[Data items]

**********

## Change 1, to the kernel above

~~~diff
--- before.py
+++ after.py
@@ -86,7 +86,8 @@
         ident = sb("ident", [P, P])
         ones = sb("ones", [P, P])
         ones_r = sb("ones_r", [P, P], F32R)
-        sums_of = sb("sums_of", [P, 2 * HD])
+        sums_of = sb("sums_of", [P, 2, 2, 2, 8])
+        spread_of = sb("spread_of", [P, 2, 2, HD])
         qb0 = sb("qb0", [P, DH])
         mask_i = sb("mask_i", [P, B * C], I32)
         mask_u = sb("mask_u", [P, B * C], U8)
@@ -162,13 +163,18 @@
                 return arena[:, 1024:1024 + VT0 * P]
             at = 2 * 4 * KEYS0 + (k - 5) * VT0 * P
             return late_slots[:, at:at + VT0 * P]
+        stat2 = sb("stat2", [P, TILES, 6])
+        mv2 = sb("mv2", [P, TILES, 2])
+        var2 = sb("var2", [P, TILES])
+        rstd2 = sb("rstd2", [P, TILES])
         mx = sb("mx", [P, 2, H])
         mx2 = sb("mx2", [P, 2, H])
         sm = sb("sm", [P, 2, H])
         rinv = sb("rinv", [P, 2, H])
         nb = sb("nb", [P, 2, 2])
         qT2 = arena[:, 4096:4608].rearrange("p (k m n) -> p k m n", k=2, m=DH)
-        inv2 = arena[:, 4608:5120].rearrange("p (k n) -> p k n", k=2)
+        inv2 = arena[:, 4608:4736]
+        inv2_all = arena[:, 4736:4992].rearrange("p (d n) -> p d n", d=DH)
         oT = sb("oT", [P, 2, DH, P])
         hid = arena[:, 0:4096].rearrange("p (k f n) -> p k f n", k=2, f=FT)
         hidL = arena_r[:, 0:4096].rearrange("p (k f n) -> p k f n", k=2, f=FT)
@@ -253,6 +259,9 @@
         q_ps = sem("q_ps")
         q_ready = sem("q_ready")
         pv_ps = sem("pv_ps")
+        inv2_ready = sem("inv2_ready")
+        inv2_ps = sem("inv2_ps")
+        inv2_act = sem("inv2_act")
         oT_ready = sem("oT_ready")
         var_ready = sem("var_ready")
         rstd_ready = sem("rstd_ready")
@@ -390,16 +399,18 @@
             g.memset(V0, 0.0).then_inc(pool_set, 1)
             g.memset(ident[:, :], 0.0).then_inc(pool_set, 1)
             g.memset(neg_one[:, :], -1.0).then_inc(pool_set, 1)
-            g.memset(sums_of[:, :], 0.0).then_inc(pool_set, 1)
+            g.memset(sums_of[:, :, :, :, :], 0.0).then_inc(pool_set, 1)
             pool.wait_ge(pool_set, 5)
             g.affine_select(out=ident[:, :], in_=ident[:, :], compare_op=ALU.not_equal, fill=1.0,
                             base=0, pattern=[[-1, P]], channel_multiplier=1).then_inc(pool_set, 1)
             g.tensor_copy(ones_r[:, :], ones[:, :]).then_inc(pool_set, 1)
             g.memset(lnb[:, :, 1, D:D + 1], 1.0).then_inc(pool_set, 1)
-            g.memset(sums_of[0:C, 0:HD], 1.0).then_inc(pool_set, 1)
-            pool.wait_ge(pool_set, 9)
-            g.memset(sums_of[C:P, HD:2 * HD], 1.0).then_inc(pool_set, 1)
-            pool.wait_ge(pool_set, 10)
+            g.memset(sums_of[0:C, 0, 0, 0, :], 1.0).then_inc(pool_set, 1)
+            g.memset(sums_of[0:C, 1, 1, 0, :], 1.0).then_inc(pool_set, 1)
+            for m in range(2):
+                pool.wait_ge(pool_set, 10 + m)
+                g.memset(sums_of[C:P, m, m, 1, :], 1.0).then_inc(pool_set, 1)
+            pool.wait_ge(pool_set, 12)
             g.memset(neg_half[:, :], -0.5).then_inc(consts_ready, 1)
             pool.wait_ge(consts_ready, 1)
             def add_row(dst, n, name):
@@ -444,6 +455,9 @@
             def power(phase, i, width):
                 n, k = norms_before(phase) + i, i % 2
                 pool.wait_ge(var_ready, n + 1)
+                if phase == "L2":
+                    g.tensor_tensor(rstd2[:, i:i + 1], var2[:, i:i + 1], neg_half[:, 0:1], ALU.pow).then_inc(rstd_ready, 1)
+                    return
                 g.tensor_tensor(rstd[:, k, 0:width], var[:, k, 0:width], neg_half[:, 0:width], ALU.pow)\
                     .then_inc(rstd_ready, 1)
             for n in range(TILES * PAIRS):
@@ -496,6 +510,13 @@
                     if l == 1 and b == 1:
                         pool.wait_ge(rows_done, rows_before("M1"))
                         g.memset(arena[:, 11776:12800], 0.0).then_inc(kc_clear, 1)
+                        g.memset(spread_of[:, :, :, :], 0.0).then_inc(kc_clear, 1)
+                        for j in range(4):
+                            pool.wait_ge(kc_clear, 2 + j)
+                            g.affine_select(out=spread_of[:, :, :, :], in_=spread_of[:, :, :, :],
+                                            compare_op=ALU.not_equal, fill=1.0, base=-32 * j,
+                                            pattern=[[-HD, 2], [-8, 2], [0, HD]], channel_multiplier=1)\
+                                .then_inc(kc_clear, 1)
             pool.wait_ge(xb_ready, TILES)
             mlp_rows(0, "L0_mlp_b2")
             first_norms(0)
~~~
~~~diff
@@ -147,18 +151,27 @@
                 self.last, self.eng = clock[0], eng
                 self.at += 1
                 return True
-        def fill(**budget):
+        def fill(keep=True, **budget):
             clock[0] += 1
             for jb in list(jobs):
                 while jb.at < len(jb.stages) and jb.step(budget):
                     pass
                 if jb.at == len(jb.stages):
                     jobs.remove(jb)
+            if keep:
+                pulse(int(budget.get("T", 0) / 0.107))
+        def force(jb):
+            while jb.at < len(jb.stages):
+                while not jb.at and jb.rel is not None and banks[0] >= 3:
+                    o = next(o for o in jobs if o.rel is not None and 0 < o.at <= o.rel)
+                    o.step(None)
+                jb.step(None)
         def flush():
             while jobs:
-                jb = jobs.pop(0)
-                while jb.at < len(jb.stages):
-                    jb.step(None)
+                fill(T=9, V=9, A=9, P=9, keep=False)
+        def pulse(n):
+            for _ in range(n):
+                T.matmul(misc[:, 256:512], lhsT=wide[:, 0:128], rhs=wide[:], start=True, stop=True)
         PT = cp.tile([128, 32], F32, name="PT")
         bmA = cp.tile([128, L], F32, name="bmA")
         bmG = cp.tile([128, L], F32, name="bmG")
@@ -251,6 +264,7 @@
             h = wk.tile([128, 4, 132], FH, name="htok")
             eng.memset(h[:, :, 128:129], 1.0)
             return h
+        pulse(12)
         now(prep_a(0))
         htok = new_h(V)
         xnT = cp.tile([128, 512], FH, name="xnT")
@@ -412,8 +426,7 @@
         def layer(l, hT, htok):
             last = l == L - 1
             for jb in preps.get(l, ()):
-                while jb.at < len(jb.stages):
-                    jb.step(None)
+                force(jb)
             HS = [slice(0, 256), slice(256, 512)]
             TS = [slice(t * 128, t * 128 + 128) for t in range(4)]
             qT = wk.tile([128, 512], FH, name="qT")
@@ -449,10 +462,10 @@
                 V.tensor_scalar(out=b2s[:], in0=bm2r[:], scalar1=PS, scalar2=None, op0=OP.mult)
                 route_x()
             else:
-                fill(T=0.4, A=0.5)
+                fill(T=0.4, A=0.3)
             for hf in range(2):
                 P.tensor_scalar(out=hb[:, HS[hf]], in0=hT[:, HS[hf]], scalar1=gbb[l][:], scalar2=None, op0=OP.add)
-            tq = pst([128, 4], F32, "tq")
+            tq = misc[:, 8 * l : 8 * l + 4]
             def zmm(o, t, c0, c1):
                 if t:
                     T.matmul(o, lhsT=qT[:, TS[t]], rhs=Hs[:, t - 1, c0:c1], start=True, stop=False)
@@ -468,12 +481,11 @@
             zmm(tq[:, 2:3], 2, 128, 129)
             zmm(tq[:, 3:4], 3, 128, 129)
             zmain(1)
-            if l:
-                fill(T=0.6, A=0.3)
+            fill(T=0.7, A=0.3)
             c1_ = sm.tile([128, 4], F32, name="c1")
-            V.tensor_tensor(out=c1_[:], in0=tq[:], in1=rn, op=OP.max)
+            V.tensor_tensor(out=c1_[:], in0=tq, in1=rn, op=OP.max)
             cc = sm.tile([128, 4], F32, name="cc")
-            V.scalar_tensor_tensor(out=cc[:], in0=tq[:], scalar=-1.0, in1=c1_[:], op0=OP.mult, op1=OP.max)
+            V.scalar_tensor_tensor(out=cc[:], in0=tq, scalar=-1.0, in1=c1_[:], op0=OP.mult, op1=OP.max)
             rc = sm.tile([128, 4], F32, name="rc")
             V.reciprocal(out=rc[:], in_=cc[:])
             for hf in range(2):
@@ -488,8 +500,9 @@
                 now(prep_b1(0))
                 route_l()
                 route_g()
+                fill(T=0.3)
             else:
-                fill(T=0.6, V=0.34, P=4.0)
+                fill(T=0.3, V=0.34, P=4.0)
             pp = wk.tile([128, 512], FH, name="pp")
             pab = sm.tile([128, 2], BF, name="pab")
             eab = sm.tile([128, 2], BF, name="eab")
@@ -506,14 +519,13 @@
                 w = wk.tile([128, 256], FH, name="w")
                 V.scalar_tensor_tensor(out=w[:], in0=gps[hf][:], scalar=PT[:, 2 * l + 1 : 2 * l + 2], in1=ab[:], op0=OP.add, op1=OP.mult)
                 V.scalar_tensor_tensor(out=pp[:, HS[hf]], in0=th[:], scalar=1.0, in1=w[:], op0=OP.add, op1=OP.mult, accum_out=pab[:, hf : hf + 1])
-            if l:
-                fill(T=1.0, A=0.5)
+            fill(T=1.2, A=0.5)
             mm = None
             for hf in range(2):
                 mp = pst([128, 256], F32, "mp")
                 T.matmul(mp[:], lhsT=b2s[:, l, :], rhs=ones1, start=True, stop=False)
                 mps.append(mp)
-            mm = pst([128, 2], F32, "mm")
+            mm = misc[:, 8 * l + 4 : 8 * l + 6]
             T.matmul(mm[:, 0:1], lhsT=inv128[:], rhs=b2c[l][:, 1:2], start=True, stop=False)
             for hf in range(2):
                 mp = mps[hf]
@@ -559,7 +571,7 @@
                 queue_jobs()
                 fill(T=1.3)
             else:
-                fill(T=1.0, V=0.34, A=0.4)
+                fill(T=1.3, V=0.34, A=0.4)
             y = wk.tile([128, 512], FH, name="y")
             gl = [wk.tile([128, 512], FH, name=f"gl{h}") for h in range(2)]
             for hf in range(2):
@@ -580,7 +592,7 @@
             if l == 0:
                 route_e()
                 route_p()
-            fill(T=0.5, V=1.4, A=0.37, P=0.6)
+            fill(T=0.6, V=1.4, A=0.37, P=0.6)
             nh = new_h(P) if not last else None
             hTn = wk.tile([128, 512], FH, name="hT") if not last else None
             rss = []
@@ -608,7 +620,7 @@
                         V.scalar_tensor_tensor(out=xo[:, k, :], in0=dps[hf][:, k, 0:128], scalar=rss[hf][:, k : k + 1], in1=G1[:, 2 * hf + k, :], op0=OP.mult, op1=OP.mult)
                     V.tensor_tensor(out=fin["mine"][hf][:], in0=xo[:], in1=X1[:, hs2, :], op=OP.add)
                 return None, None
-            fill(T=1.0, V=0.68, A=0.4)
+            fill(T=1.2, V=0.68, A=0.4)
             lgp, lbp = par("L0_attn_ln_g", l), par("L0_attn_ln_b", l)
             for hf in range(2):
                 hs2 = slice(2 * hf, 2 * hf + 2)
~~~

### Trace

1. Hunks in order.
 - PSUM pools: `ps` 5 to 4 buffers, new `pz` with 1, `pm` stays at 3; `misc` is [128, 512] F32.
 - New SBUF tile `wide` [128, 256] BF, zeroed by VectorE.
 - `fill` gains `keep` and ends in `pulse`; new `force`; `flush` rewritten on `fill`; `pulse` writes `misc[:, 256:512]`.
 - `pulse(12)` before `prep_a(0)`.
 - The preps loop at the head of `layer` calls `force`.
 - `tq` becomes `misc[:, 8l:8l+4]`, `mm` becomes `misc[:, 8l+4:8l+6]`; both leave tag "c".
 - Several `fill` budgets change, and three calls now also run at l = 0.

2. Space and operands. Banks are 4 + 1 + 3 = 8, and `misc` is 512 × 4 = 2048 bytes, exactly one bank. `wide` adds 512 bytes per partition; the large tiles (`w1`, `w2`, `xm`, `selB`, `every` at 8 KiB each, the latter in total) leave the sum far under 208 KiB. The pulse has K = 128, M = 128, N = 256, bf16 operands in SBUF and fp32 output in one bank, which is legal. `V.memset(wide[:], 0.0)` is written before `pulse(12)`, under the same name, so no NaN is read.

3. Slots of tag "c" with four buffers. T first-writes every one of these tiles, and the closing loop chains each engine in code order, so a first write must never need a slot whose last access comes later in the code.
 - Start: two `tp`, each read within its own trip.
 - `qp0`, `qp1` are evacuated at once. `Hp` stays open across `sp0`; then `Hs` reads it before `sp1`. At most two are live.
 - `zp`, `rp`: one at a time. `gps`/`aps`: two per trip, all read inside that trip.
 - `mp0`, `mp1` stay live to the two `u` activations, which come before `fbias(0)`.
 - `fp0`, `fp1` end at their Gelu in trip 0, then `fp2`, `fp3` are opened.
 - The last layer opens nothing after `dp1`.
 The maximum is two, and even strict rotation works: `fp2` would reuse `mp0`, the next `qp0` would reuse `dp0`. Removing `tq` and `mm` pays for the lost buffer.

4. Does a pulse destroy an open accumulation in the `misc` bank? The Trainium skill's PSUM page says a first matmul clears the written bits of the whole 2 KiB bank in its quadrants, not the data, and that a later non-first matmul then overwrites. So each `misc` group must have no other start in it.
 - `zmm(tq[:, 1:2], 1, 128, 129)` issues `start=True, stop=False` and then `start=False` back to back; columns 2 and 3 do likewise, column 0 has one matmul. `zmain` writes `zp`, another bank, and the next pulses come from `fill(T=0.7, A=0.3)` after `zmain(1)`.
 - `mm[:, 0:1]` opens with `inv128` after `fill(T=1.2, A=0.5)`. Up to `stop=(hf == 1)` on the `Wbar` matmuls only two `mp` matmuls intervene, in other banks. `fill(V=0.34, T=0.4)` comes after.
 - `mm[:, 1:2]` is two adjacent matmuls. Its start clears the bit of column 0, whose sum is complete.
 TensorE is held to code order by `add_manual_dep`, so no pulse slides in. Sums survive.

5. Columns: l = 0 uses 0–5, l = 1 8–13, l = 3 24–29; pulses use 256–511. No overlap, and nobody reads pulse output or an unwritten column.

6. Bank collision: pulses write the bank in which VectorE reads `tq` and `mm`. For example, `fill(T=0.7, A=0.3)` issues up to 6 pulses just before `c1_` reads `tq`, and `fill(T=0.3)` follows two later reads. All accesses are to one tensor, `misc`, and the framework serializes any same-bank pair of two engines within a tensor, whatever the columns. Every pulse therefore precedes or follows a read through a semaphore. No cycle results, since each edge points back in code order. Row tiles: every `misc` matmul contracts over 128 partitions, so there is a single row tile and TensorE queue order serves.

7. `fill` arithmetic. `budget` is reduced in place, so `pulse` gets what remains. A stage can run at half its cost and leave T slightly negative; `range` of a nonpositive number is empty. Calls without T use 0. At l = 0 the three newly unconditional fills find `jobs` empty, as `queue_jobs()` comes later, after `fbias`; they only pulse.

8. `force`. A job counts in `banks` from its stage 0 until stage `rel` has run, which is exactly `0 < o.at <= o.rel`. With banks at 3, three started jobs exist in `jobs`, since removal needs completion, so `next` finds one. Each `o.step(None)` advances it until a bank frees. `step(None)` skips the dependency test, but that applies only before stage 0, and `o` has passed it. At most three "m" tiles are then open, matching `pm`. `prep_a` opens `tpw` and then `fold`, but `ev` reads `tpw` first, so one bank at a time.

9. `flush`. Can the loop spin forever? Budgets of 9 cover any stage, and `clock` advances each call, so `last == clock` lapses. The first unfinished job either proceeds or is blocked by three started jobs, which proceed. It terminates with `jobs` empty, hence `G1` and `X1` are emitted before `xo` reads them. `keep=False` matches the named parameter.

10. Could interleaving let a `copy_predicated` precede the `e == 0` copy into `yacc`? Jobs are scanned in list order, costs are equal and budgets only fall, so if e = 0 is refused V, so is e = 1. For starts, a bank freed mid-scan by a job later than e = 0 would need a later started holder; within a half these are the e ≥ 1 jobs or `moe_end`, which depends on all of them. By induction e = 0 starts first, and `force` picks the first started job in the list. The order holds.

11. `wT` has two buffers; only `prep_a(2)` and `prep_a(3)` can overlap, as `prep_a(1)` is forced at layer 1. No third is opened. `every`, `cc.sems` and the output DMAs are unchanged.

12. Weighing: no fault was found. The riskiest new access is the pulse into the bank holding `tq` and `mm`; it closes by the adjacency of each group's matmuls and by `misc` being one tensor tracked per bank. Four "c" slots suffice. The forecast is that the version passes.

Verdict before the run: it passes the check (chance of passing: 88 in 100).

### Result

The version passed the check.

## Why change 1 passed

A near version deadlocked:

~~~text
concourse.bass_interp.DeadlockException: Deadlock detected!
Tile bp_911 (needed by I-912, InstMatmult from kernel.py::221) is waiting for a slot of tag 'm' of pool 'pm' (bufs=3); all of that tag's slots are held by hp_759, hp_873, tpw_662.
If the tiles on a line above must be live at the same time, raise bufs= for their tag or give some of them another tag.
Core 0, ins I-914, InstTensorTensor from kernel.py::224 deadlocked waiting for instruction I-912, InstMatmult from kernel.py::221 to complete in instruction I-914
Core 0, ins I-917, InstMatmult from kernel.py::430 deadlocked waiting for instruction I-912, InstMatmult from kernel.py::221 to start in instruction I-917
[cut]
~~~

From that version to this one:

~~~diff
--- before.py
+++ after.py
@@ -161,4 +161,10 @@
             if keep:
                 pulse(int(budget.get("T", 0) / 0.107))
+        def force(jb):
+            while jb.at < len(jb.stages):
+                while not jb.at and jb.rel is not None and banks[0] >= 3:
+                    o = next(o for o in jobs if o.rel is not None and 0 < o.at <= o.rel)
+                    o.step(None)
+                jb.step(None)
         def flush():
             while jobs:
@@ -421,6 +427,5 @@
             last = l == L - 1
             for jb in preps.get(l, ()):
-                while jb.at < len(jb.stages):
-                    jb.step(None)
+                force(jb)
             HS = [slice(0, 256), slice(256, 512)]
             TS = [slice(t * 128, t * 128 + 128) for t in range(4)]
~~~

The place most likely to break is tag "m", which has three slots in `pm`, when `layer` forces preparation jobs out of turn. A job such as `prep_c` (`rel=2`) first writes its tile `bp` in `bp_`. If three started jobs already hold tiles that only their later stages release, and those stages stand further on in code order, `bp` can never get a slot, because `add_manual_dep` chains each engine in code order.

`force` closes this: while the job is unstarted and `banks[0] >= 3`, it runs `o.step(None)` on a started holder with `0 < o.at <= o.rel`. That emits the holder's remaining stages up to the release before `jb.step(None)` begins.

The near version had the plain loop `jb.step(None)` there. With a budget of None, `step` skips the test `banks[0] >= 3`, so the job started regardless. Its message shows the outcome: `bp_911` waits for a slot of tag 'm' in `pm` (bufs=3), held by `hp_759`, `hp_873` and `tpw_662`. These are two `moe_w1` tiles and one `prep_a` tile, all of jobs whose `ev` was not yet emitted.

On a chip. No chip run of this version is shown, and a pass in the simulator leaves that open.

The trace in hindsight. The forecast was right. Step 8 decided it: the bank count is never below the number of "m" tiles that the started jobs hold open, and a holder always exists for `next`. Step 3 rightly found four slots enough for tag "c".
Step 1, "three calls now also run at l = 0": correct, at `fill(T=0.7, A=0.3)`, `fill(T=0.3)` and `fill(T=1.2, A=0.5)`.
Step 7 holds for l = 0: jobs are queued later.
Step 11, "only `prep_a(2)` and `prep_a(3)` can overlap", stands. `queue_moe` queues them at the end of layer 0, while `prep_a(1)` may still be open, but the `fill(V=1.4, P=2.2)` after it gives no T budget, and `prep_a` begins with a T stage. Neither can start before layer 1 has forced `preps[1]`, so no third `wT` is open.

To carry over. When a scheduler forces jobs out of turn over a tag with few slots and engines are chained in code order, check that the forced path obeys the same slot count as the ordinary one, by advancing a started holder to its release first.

**********

§ **Instructions to follow**
The answer should be a single number: the count of lines in the records that hold the string "trip".

§ **Answer**
3